- INPUT DATA
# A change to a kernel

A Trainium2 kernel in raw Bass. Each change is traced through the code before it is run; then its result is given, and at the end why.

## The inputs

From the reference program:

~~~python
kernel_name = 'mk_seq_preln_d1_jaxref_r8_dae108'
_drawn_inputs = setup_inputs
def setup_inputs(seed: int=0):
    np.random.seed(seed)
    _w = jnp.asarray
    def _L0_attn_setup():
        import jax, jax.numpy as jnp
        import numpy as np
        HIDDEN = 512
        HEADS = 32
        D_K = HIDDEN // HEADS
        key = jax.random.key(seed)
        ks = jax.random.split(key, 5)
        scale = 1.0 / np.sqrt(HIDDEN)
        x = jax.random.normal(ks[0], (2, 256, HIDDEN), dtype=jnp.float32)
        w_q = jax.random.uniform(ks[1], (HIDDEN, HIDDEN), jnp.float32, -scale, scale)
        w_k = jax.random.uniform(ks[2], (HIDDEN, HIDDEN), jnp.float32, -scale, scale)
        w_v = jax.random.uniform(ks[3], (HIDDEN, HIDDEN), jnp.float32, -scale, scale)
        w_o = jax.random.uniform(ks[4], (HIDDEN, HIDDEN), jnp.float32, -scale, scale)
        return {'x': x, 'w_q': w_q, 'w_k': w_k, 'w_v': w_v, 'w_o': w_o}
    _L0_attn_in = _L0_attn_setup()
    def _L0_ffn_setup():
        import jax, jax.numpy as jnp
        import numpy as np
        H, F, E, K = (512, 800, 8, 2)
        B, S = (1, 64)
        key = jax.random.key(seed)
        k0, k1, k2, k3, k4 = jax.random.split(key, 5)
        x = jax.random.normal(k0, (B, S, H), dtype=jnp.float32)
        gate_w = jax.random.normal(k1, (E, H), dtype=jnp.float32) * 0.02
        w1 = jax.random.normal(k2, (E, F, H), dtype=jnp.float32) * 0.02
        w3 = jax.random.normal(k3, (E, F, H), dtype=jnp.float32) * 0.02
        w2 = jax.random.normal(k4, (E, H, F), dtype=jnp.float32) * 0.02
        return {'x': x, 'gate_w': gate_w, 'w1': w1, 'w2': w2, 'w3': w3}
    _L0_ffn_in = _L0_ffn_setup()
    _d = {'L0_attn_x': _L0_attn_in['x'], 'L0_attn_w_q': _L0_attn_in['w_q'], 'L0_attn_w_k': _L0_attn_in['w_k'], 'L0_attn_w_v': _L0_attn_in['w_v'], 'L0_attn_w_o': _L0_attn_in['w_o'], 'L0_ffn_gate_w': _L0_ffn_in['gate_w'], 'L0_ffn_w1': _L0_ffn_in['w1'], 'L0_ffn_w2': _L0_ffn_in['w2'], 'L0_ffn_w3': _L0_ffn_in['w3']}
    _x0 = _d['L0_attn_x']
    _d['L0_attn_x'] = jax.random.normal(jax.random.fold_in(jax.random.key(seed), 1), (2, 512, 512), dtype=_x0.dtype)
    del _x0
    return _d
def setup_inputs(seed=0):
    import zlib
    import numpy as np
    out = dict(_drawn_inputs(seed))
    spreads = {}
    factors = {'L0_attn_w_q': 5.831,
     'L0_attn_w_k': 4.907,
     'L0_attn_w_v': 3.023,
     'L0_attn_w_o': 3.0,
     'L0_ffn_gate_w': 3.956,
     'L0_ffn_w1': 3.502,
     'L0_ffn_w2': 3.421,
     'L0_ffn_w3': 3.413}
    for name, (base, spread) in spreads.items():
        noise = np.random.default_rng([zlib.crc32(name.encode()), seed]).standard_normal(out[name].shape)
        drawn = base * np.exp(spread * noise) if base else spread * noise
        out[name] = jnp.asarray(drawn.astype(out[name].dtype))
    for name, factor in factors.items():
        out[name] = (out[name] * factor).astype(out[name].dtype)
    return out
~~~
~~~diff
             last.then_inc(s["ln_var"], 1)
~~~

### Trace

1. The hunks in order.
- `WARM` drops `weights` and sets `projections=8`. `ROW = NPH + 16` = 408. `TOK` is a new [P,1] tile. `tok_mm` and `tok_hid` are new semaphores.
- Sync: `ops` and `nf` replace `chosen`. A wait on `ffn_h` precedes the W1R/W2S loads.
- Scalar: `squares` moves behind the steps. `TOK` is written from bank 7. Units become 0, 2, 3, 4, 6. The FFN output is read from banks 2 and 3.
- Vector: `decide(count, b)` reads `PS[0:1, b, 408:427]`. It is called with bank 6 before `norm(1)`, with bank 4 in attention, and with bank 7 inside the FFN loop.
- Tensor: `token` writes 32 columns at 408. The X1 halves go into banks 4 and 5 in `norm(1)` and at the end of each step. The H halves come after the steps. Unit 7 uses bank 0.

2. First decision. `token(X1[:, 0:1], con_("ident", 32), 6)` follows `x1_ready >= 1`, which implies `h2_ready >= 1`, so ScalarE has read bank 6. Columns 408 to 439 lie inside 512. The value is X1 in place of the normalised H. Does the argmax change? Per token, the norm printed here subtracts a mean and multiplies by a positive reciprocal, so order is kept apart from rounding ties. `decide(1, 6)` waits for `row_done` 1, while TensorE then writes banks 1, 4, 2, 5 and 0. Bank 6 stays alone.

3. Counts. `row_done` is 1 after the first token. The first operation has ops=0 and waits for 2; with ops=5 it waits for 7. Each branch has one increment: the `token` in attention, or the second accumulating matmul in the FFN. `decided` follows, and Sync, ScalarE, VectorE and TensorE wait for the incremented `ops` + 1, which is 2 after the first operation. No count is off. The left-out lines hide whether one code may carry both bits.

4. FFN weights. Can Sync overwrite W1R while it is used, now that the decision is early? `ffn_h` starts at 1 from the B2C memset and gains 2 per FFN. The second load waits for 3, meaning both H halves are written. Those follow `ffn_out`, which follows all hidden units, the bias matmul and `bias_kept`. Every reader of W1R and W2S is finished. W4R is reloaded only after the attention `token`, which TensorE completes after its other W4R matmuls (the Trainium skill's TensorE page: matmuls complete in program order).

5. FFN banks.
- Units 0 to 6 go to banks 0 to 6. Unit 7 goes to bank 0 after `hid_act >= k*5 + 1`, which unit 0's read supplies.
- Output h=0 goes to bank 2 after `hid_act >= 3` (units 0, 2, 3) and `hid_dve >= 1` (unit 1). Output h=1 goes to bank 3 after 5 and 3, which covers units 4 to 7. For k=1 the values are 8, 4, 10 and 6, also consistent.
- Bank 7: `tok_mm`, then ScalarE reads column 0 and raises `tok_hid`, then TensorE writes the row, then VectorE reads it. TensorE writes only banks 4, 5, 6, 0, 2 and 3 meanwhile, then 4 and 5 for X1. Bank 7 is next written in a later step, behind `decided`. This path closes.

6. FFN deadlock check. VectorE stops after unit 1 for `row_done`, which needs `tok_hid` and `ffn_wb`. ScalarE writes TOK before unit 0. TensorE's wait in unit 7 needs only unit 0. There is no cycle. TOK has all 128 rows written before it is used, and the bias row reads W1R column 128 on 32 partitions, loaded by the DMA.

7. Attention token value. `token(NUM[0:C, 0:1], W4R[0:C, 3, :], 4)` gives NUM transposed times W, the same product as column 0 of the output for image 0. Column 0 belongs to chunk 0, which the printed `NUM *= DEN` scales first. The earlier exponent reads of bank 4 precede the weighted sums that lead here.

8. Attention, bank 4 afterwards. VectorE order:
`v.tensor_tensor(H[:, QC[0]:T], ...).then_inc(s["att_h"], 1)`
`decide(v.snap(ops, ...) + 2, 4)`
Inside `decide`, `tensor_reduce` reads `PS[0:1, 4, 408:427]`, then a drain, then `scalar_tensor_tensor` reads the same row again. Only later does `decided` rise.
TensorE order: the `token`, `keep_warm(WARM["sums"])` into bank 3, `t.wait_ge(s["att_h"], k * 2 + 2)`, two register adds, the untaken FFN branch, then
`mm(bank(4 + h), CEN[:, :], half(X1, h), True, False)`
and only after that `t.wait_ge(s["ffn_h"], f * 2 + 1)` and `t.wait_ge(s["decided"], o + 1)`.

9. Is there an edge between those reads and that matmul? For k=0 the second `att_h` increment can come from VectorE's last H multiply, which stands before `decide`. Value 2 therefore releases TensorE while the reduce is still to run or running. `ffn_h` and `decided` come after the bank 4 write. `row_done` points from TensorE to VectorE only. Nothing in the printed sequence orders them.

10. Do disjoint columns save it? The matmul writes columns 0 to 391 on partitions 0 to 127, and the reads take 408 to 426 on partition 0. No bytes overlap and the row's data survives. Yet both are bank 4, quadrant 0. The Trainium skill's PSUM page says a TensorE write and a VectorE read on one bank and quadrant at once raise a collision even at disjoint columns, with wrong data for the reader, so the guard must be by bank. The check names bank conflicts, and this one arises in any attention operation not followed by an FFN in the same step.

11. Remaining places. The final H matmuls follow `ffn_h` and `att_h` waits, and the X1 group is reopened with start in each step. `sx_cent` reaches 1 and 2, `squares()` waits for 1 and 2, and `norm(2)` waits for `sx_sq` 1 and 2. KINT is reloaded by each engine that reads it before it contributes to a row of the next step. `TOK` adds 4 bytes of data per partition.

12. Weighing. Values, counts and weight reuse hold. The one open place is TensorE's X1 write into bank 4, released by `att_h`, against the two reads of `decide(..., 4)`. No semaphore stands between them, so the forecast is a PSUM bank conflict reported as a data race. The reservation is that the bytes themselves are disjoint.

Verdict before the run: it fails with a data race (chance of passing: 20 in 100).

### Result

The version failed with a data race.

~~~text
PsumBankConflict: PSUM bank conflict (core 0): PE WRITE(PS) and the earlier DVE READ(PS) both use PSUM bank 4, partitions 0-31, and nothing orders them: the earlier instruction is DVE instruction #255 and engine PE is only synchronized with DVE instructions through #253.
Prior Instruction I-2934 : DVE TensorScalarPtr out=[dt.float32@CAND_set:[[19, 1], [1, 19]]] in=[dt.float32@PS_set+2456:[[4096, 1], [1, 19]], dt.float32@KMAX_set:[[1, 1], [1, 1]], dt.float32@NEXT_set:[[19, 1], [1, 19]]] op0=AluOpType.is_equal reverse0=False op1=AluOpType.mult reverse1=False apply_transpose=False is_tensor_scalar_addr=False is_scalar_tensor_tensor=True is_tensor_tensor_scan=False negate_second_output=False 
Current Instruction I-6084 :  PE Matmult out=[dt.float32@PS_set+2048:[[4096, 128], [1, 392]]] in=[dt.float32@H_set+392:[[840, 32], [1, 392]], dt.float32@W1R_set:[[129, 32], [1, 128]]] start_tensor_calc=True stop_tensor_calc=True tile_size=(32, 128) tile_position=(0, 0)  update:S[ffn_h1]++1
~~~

- INSTRUCTIONS TO FOLLOW
Look through the data and gather every line with the string "squares" in it.

- WRITTEN RESPONSE
- Scalar: `squares` moves behind the steps. `TOK` is written from bank 7. Units become 0, 2, 3, 4, 6. The FFN output is read from banks 2 and 3.
11. Remaining places. The final H matmuls follow `ffn_h` and `att_h` waits, and the X1 group is reopened with start in each step. `sx_cent` reaches 1 and 2, `squares()` waits for 1 and 2, and `norm(2)` waits for `sx_sq` 1 and 2. KINT is reloaded by each engine that reads it before it contributes to a row of the next step. `TOK` adds 4 bytes of data per partition.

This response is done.